Advanced Configurations
This quick start guide covers the implementation process for the majority of use cases. Further configurations can be made such as:
- Running specific modules more frequently than others.
- Running specific modules only.
- Adjusting table scan limits.
For further details please refer to the READMEs within each module's playbook directory.
Technical architecture
The entire model
This model consists of a series of modules, each is idempotent and can be run on independent schedules, and each produces a table which serves as the input to the next module.
The individual modules
The ‘standard’ modules can be thought of as source code for the core logic of the model, which Snowplow maintains. These modules carry out the incremental logic in such a way as custom modules can be written to plug into the model’s structure, without needing to write a parallel incremental logic. We recommend that all customisations are written in this way, which allows us to safely maintain and roll out updates to the model, without impact on dependent custom SQL. For more information on this, jump to the section on customizing the model below.
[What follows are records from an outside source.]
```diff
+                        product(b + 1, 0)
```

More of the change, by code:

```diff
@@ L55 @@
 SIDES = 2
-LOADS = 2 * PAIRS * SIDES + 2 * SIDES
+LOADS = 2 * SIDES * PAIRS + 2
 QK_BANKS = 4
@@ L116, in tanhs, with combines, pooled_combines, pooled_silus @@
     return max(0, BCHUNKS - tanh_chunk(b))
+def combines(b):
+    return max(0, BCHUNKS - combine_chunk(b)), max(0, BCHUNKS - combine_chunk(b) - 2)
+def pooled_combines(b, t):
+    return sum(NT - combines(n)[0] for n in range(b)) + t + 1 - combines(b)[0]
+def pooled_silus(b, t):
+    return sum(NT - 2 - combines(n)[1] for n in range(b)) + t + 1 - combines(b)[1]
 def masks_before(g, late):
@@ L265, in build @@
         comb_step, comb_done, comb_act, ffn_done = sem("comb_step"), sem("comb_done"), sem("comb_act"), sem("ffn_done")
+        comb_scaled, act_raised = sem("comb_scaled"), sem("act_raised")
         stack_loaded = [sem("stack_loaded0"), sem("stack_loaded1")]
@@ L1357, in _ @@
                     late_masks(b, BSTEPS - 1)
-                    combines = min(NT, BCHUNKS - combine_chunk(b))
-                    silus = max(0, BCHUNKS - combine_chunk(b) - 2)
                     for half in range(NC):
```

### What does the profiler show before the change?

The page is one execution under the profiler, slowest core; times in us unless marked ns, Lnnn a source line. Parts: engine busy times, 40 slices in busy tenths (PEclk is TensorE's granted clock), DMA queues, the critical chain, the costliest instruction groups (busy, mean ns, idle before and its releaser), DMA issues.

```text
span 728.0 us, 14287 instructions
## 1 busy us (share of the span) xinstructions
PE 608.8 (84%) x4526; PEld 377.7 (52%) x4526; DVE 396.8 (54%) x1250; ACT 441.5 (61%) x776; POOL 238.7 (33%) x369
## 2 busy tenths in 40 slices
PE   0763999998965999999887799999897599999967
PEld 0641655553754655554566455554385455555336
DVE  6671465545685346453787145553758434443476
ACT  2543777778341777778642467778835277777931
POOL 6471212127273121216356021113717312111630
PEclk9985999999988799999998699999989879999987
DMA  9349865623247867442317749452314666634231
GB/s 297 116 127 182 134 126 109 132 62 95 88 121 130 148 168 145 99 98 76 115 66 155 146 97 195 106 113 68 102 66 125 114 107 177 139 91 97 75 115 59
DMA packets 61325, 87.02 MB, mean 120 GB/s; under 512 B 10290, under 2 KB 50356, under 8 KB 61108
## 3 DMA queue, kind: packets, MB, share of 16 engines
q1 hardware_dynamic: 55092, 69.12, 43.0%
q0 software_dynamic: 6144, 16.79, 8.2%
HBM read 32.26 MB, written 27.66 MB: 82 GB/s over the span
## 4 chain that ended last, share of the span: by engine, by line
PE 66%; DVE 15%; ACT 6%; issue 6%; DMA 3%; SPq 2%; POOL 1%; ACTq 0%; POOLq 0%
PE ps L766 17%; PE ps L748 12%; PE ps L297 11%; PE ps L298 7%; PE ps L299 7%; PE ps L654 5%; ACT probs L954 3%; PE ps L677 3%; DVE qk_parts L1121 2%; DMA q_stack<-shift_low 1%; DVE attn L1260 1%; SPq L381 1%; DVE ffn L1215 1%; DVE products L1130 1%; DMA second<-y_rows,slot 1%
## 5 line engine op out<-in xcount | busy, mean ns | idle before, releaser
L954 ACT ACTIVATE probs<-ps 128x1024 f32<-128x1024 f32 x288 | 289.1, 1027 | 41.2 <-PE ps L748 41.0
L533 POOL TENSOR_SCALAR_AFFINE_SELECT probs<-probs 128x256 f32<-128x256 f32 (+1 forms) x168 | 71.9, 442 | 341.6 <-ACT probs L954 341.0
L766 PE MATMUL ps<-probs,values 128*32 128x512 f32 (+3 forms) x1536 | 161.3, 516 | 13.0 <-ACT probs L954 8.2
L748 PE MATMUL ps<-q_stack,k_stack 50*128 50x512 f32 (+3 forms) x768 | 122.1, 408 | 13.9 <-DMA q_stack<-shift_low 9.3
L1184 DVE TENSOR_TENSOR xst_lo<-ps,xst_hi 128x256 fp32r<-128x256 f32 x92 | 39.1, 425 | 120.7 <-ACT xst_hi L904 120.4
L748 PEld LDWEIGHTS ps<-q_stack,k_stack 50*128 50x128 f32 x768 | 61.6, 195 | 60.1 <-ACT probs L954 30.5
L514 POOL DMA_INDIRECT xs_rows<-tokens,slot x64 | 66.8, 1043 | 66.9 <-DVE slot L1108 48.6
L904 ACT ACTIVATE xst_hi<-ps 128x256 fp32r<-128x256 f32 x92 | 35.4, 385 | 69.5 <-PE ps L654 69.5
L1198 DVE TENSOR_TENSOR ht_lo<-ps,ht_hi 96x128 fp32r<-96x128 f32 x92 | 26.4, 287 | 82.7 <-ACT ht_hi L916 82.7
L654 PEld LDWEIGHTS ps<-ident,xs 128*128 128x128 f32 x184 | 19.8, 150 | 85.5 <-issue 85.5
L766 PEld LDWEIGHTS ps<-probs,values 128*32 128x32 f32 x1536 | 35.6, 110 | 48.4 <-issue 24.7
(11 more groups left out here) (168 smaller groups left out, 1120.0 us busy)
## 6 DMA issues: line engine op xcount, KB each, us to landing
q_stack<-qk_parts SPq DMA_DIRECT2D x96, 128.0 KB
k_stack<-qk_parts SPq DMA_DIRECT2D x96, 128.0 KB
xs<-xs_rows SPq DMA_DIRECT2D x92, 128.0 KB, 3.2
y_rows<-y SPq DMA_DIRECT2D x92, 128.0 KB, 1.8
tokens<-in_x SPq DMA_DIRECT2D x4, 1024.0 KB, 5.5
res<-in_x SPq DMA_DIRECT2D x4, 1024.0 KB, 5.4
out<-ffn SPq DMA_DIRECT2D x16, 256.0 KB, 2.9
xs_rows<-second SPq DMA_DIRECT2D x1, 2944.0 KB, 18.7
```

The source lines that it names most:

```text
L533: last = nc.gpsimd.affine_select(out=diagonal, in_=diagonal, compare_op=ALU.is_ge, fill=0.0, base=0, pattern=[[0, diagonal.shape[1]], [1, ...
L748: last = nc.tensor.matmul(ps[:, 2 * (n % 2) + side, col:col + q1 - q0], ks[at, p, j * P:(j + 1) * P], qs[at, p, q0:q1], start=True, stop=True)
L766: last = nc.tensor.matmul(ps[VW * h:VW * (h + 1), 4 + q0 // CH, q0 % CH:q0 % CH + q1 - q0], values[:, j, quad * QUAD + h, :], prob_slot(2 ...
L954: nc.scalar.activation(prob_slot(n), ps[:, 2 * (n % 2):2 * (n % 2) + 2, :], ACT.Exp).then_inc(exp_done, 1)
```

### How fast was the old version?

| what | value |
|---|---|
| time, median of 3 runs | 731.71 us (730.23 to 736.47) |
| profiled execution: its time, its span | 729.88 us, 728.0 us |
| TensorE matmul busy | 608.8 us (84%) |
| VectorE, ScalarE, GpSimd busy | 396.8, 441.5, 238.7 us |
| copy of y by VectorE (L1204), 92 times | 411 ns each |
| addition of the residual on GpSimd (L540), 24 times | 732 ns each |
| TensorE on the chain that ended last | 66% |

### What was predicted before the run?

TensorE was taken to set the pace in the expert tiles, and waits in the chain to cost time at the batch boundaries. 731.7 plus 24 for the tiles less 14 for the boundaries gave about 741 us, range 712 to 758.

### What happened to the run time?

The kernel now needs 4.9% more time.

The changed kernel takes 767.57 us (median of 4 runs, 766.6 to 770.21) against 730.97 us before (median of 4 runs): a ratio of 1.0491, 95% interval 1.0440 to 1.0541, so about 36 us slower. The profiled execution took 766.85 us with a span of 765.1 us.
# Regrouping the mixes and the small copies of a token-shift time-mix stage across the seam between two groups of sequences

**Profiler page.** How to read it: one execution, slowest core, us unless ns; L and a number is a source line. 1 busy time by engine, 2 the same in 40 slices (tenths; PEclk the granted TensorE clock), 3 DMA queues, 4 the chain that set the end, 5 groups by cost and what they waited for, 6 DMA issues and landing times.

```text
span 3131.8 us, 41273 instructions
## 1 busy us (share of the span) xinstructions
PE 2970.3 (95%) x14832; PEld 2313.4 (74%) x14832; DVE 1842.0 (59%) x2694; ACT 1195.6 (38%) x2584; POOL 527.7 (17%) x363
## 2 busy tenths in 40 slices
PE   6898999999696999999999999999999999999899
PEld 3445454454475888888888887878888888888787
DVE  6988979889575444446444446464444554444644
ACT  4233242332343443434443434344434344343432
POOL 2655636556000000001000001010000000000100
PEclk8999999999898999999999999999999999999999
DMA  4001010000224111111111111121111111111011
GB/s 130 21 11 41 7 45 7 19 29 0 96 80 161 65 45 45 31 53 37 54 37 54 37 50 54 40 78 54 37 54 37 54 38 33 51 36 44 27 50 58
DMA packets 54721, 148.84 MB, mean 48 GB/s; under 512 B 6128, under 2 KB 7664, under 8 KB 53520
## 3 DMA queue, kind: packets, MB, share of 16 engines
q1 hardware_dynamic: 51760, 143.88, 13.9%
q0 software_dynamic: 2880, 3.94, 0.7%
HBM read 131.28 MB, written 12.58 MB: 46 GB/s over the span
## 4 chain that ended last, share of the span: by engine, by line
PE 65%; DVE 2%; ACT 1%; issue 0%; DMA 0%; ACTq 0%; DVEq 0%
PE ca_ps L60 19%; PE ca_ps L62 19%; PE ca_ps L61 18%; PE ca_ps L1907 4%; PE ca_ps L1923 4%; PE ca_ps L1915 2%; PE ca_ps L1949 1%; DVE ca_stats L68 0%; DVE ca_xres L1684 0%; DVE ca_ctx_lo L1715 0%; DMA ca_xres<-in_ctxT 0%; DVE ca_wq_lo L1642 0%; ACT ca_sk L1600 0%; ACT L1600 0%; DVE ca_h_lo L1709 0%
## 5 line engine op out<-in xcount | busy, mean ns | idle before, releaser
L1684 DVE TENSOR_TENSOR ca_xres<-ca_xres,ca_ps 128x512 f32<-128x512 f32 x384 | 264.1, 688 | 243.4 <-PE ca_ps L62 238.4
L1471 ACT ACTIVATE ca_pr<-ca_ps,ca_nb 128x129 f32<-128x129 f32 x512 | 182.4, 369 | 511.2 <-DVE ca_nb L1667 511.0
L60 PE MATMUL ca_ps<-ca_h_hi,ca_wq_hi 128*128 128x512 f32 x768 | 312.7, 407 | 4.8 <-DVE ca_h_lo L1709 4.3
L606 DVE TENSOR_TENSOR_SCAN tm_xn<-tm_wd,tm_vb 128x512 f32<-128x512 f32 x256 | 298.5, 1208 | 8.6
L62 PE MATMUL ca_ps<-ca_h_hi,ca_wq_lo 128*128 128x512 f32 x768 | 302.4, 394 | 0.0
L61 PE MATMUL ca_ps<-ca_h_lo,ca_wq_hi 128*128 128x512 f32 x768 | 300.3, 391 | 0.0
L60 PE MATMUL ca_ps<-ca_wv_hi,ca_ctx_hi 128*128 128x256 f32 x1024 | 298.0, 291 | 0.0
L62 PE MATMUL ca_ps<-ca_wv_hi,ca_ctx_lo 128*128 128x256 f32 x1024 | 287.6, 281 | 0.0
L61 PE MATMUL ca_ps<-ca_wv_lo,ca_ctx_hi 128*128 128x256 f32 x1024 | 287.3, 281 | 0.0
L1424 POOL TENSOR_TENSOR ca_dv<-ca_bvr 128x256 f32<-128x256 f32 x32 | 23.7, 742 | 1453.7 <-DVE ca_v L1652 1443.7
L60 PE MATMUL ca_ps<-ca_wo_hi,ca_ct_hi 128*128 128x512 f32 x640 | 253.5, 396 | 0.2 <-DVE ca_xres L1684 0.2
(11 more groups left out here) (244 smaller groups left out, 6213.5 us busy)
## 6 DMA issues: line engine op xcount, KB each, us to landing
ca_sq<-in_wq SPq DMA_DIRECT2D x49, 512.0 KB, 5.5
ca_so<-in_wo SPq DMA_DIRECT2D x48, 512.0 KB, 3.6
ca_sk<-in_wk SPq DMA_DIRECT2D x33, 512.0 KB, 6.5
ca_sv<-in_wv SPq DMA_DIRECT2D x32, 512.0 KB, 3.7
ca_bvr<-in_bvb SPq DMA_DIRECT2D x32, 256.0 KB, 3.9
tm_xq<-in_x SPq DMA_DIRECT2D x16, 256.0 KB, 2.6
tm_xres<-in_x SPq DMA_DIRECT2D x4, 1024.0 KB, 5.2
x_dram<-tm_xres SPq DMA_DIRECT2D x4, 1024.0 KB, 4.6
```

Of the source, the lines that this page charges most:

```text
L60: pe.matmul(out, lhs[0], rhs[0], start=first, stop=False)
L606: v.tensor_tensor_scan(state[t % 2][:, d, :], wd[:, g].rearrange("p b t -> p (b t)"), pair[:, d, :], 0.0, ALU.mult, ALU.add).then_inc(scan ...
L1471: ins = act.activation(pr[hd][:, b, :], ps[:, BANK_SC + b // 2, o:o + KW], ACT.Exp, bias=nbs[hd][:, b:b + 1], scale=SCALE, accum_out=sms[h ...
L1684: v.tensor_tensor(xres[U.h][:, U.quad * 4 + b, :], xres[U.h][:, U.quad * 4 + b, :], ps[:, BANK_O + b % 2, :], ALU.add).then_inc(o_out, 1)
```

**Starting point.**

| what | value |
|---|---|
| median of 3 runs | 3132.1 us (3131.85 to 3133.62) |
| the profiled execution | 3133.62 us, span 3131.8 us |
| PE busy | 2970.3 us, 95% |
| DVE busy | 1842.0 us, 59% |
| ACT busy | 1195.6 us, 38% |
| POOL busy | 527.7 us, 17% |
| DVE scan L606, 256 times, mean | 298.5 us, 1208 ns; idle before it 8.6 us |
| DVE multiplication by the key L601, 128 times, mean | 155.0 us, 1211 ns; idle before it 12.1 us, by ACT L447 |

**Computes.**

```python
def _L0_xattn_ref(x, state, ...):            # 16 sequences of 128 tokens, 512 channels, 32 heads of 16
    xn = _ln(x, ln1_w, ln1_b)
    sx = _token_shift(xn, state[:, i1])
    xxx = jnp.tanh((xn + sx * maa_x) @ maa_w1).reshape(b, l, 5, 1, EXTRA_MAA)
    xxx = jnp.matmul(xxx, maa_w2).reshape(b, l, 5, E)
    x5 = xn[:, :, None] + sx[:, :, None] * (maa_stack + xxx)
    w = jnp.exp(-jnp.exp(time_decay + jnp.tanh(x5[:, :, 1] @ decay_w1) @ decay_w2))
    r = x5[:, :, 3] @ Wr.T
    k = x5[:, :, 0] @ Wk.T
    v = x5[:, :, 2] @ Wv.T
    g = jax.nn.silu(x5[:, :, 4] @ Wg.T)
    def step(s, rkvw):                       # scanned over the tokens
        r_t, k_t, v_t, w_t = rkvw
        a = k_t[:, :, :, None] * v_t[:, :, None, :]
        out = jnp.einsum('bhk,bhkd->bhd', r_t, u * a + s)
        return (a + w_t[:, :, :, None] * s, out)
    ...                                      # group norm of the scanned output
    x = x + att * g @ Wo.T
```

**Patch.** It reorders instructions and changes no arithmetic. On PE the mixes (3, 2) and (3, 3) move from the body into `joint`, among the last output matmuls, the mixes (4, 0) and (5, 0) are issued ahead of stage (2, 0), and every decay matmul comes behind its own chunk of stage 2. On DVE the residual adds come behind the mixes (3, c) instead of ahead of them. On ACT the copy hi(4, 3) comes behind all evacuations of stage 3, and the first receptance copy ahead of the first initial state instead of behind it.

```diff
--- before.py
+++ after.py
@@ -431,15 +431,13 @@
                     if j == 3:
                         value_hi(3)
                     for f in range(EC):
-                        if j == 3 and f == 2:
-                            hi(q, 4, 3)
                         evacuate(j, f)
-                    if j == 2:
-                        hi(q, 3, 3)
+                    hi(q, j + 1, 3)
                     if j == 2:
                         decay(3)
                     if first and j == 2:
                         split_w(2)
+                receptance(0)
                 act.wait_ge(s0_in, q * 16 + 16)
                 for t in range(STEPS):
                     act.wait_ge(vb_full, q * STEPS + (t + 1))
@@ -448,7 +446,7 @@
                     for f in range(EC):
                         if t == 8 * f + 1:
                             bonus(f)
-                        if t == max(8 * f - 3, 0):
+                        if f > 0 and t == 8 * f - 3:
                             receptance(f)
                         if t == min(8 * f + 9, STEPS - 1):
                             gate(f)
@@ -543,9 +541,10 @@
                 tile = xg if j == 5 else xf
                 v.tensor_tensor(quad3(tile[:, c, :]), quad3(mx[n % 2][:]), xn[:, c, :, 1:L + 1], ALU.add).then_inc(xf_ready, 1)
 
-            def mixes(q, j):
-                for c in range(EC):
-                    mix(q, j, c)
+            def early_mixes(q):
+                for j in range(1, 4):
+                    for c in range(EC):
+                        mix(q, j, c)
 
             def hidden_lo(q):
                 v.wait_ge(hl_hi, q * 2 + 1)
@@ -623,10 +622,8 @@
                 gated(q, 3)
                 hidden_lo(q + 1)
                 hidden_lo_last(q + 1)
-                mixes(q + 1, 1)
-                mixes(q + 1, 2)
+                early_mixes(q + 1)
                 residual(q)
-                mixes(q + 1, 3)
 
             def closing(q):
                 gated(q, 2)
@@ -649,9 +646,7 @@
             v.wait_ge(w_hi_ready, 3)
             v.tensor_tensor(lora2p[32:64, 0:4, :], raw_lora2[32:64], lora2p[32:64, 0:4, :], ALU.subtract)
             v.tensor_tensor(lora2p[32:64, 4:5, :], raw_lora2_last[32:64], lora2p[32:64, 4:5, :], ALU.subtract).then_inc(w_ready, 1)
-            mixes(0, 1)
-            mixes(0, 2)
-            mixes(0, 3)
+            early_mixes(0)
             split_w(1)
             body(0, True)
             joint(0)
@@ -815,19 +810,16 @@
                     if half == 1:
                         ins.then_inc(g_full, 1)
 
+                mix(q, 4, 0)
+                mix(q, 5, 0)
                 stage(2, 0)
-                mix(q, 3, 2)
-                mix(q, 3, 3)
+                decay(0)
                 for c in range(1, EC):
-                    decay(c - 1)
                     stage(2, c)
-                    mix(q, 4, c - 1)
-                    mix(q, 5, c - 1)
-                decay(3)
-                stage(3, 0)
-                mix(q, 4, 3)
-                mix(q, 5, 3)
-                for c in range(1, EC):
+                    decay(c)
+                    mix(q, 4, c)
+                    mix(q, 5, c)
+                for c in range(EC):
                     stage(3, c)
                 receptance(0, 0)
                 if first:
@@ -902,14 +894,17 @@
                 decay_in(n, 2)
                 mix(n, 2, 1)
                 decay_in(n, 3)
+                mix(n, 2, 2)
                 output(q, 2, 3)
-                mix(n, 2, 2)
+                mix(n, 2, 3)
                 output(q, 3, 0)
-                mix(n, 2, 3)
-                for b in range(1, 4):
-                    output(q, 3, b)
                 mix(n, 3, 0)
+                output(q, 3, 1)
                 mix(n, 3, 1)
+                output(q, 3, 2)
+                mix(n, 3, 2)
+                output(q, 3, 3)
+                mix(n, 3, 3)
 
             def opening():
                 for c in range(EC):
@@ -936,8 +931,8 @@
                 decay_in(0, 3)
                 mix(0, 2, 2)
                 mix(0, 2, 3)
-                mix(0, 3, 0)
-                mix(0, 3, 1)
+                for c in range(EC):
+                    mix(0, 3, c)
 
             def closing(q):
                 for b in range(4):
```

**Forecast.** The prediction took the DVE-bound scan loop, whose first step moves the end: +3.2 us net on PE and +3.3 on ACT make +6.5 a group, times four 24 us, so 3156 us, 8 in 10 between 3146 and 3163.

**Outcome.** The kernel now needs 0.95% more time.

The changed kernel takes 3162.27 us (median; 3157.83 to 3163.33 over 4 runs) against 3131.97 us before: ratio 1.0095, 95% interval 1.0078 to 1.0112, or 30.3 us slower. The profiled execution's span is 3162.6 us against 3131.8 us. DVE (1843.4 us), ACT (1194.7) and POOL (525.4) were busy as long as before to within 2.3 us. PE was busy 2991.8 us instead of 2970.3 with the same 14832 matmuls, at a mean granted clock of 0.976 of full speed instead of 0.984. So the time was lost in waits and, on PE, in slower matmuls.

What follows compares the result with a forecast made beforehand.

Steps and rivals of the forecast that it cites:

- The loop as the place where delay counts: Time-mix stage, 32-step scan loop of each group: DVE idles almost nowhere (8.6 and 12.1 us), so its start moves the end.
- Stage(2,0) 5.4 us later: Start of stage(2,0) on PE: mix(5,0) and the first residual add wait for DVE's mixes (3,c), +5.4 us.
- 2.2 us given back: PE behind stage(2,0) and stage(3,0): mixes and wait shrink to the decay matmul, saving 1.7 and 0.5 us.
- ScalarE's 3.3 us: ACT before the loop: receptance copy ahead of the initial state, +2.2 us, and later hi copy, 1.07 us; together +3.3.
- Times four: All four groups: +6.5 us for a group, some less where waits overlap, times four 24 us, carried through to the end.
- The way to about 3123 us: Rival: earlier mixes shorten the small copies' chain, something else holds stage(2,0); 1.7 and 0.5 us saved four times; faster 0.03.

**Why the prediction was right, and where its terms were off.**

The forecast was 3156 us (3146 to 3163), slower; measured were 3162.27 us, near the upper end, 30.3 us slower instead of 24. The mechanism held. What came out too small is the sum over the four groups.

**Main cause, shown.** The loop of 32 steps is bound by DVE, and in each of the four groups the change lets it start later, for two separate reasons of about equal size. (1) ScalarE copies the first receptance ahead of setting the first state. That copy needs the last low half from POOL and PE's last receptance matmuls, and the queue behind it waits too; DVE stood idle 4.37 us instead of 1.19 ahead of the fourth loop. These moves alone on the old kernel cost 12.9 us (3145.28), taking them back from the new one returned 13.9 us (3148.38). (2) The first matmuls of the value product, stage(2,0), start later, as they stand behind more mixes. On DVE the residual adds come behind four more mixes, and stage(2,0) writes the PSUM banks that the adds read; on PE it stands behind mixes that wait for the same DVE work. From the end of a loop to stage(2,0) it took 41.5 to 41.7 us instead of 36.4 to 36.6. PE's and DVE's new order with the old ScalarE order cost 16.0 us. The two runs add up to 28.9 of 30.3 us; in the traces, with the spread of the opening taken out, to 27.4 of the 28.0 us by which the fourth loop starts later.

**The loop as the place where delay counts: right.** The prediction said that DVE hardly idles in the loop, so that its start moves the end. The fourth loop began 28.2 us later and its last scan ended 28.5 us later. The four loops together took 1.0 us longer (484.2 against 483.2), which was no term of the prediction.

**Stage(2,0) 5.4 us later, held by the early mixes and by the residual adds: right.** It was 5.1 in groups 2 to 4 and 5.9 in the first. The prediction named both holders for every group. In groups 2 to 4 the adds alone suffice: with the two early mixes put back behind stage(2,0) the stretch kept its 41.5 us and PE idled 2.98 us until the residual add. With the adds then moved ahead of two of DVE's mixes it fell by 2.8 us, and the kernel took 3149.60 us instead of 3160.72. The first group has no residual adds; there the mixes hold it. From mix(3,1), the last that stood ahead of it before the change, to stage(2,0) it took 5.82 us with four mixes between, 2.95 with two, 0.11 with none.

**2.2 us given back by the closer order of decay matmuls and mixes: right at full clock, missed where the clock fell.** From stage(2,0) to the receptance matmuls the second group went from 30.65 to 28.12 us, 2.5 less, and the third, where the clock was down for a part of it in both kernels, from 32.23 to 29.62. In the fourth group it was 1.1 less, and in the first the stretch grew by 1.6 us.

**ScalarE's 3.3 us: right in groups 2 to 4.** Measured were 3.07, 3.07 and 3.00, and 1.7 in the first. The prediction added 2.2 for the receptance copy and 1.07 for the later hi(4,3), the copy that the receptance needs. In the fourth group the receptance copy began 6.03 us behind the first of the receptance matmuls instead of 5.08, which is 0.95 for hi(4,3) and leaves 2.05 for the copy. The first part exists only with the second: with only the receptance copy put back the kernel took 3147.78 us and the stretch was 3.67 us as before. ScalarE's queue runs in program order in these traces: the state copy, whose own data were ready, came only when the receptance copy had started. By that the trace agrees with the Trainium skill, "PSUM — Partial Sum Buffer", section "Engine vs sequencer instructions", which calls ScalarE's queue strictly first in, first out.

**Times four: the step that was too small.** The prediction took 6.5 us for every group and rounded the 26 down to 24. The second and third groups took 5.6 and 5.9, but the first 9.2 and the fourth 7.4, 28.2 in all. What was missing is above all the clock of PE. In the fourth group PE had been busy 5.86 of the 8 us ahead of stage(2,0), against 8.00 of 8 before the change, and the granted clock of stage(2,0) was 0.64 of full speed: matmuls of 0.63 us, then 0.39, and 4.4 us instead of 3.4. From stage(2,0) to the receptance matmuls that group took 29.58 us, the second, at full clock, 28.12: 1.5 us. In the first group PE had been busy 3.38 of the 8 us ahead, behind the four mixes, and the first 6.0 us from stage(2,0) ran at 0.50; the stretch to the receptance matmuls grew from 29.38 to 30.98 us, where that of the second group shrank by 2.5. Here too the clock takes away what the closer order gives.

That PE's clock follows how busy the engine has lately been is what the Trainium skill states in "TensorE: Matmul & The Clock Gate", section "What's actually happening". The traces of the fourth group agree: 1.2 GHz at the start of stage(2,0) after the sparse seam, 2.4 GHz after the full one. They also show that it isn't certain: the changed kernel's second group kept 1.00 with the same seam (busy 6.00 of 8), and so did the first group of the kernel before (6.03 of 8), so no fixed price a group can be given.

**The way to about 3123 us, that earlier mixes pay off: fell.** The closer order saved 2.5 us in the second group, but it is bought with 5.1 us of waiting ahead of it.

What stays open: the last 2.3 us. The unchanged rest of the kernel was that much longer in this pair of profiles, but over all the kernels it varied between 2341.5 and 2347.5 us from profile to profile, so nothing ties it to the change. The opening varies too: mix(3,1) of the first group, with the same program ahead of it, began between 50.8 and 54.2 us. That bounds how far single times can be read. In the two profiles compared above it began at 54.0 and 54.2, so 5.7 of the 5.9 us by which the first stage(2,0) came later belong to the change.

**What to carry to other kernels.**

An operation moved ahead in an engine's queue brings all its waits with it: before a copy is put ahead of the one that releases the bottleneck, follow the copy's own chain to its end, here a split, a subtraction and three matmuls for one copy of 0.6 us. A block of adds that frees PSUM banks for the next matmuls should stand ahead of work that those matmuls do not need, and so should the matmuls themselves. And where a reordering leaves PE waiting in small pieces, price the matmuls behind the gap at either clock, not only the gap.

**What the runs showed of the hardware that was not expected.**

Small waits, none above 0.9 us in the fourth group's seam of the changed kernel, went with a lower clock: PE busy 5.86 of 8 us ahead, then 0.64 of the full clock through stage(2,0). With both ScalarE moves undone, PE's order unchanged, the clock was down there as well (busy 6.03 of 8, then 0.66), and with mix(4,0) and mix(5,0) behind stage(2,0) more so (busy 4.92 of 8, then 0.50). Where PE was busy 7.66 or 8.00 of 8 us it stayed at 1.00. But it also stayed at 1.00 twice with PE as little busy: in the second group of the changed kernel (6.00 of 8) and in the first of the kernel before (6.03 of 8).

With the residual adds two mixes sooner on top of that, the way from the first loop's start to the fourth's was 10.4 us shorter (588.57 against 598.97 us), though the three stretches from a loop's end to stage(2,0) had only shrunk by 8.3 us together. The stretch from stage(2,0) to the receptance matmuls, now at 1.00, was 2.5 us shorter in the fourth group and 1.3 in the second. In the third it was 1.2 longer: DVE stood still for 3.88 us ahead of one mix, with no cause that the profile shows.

Each module produces a table which acts as the input to the subsequent module (the _staged
tables), and updates a production table – with the exception of the base module, which takes atomic data as its input, and does not update a production table.
Each module comes with a 99-{module}-complete playbook
, which marks that module complete by updating any relevant manifests, and truncating the input, and cleaning up temporary tables. The complete steps may be run at the end of each module, or at the end of the run.
More detail on each module can be found in the relevant READMEs in the GitHub repository.
Architecture of an individual mobile module
Customizing the model
Custom modules can fit into the incremental structure by consuming the same inputs, and running before the 99-{module}-complete
playbook runs. Custom modules may also consume and intermediary tables of the standard module, which will not be dropped until the 99-{module}-complete
playbook runs.
Any custom SQL that depends on a _staged
table as its input should run before the complete step of the module which handles that same input. For example, custom logic which takes mobile_events_staged as an input should run before the 99-sessions-complete
playbook which truncates mobile_events_staged.
An example custom module has been included in mobile/v1/redshift/sql-runner/sql/custom
. In this module we:
- Read screen views from
scratch.mobile_screen_views_staged
. - Aggregate screen views to one row per
session_id
. - Delete and insert into the output table
derived.session_goals
. This table can then be joined ontoderived.mobile_sessions
onsession_id
.
The playbooks should then be run in the following order:
standard/01-base/01-base-main
standard/01-base/99-base-complete
standard/02-screen-views/01-screen-views-main
standard/02-screen-views/99-screen-views-complete
standard/03-optional-modules/01-app-errors/01-app-errors-main
standard/03-optional-modules/01-app-errors/99-app-errors-complete
standard/04-sessions/01-sessions-main
custom/04-session-goals/01-session-goals-main
custom/04-session-goals/01-session-goals-complete
standard/04-sessions/01-sessions-complete
An example of this can be seen in the datamodeling_custom_module.json
file within the config directory.
Custom modules can also be created with their own independent manifesting logic, in which case they are more complex, but don’t rely on the standard modules.
More information on customizing the Snowplow mobile data model can be found in the custom module README.
Metadata
Metadata is logged in the {{.output_schema}}.datamodel_metadata{{.entropy}}
table, per-module and per-run. A persistent ID is created, so that separate modules within the same run may be identified.